Manifestación en favor de la equiparación salarial de policías y guardias civiles en el centro de Madrid en noviembre de 2017. EP

Política

La equiparación salarial entra de lleno en la campaña del 28-A

A tres semanas de la cita, Jusapol quiere hacer una exhibición de músculo este sábado en Madrid movilizando a miles de personas / La gestión del acuerdo heredado de Zoido desgasta la imagen de Marlaska, cabeza de lista del PSOE por Cádiz

A tres semanas del 28-A, la equiparación efectiva de las nóminas de los policías nacionales y los guardias civiles con las de los Mossos d’Esquadra entra de lleno en la campaña de las elecciones generales. A la manifestación convocada este sábado en Madrid por Jusapol -la asociación que impulsó en la calle esta reivindicación y que considera insuficiente el dinero que comprometió el Gobierno de Rajoy- se suman ahora las dudas que proyecta el actual equipo del Ministerio del Interior sobre la materialización del acuerdo firmado hace un año, como sugiere el hecho de que haya pedido un dictamen al Consejo de Estado para conocer el «grado de vinculación jurídica» que tiene.

El 12 de marzo de 2018, dos meses y medio antes de que prosperara la moción de censura que desalojó a Mariano Rajoy de La Moncloa e hizo presidente a Pedro Sánchez, el popular Juan Ignacio Zoido firmó un acuerdo con sindicatos policiales y asociaciones profesionales de la Guardia Civil para recortar la brecha salarial con los mossos. Fue meses después del desplazamiento de efectivos a Cataluña que ordenó Interior ante el desafío independentista, lo que generó una ola de simpatía en gran parte de la ciudadanía hacia las fuerzas y cuerpos de seguridad del Estado por la intervención realizada aquellas semanas frente a la inacción de los agentes de la Policía Autonómica para frustrar el referéndum del 1-O.
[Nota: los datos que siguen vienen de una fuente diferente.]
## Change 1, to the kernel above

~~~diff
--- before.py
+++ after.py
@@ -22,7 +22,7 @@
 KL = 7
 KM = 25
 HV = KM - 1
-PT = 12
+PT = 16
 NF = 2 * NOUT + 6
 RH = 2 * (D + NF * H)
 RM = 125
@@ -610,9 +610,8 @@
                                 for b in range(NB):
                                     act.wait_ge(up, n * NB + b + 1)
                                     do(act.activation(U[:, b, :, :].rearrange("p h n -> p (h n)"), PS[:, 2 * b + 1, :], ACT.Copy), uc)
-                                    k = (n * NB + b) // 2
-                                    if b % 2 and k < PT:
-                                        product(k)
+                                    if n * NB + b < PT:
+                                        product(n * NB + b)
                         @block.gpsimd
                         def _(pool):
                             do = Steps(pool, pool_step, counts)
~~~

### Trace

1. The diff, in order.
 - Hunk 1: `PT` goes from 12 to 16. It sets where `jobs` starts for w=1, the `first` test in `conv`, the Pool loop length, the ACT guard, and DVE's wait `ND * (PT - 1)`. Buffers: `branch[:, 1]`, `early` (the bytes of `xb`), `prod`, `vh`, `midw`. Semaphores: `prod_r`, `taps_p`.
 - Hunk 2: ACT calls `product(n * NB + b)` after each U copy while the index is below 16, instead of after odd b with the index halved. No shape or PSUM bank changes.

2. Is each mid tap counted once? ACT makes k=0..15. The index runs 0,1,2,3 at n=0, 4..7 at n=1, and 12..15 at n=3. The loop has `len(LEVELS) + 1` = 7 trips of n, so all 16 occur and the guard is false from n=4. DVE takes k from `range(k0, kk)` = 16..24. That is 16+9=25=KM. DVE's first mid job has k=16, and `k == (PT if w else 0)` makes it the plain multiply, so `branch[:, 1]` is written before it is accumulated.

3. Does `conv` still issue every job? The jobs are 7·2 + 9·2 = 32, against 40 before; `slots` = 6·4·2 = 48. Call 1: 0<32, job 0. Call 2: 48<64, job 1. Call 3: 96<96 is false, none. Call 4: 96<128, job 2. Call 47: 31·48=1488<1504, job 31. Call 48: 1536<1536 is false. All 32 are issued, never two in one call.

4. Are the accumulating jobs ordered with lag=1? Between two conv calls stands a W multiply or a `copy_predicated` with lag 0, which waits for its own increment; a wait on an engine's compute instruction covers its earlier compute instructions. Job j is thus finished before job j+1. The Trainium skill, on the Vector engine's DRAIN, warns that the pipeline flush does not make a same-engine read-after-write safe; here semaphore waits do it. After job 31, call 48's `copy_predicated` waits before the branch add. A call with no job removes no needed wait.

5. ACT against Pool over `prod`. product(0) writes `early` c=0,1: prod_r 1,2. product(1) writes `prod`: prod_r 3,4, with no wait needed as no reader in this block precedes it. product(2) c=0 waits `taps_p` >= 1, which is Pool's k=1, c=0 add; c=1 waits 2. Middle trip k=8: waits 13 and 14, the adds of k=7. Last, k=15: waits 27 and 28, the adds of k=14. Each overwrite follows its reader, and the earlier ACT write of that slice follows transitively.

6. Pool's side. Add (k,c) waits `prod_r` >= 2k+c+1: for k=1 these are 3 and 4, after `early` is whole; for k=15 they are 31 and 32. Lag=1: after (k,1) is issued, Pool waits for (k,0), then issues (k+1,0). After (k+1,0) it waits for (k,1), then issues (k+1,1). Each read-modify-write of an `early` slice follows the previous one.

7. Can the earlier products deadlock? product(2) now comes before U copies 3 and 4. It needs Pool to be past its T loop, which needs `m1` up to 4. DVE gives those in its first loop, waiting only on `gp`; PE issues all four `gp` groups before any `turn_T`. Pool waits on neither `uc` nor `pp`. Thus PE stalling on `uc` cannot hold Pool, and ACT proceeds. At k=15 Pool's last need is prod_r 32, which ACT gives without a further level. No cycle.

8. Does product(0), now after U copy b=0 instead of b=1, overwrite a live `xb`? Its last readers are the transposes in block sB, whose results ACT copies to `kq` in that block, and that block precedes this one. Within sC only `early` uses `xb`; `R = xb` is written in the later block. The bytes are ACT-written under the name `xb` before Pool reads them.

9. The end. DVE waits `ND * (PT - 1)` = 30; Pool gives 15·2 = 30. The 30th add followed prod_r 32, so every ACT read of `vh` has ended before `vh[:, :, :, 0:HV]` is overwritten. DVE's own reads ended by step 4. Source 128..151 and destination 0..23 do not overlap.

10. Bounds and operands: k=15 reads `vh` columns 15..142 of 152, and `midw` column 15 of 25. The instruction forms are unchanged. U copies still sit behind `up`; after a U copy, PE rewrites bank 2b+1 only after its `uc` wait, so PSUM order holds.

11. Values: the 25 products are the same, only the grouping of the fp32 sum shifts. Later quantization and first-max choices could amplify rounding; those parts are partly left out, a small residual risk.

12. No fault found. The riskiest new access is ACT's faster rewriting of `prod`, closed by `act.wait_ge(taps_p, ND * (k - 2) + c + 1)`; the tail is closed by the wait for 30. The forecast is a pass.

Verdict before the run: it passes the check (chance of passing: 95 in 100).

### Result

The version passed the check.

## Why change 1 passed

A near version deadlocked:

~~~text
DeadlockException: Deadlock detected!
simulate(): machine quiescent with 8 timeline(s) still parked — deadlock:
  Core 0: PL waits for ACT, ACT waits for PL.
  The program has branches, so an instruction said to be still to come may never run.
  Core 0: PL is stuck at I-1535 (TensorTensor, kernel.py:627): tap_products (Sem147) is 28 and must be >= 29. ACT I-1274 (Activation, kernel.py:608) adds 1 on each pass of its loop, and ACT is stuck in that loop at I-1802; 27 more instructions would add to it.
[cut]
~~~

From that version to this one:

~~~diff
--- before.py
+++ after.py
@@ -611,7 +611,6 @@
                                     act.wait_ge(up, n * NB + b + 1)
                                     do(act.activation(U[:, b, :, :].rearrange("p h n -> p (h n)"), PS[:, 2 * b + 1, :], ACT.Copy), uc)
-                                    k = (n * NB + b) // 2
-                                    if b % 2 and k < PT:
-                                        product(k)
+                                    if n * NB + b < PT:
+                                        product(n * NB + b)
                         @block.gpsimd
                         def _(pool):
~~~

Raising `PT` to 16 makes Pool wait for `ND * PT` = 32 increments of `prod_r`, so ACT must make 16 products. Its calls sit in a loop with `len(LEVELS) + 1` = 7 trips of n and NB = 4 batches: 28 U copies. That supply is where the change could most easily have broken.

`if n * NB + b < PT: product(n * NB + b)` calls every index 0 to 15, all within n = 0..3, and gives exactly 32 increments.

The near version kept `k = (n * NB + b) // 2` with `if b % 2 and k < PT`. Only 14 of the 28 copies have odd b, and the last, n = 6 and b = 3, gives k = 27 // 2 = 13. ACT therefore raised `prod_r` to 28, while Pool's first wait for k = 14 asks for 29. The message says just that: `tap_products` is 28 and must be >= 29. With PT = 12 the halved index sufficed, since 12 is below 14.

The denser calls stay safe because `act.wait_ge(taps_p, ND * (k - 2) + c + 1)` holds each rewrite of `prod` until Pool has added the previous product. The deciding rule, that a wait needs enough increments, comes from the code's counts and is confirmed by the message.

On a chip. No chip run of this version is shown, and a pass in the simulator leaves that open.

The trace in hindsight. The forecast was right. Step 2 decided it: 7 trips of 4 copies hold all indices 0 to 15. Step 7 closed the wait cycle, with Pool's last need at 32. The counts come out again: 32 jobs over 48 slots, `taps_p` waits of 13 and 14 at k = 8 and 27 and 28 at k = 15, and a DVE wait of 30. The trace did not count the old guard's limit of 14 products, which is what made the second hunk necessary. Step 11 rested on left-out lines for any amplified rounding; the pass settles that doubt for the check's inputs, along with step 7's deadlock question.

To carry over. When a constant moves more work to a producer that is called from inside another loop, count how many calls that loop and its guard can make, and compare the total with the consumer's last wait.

El Ejecutivo se comprometía a desembolsar 807 millones de euros en el trienio 2018-2020, a contratar los servicios de una consultora externa que realizara un análisis de las retribuciones y que determinara si la cantidad comprometida era suficiente, así como impulsar las «medidas legislativas necesarias» a fin de que en el futuro no volviera a registrarse la disfunción salarial entre los Cuerpos. Ese acuerdo fue rubricado por cuatro sindicatos policiales (SUP, CEP, UFP y SPP) y siete asociaciones profesionales de la Guardia Civil (AUGC, AEGC, UO, UniónGC, ASESGC, APROGC y la Asociación Profesional de Cabos), al tiempo que encontró una absoluta oposición en Jusapol. Esta asociación juzga imposible la consecución de la absoluta equiparación si el Estado solo ofrece 807 millones.

Jusapol exhibirá músculo este sábado con la manifestación que ha convocado en Madrid para mostrar su disconformidad con lo firmado hace un año: por considerar «insuficiente» el montante económico que se arrancó al Gobierno del PP y para denunciar que 13.000 agentes de segunda actividad y reserva «se quedan fuera y sin cobrar la subida» desde noviembre de 2018 por no haberse destinado dicha partida al complemento específico general.

A tres semanas de las elecciones, Jusapol quiere hacer una exhibición de músculo este sábado en Madrid movilizando a 90.000 personas

Según fuentes de esta plataforma, la previsión es reunir entre 90.000 y 100.000 personas. A las 19 horas de este viernes, los organizadores indicaron a este diario que tenían ya confirmados «110 autocares» (6.000 asientos), a los que se sumarán otras miles de personas que se desplazarán en coches particulares, trenes y aviones. Bajo el lema ‘Equiparación ya’, la concentración arrancará a las 12 horas de la Puerta del Sol y terminará previsiblemente en el Paseo de la Castellana junto al Ministerio del Interior (no se ha desvelado el recorrido por razones de seguridad), donde se leerá un comunicado.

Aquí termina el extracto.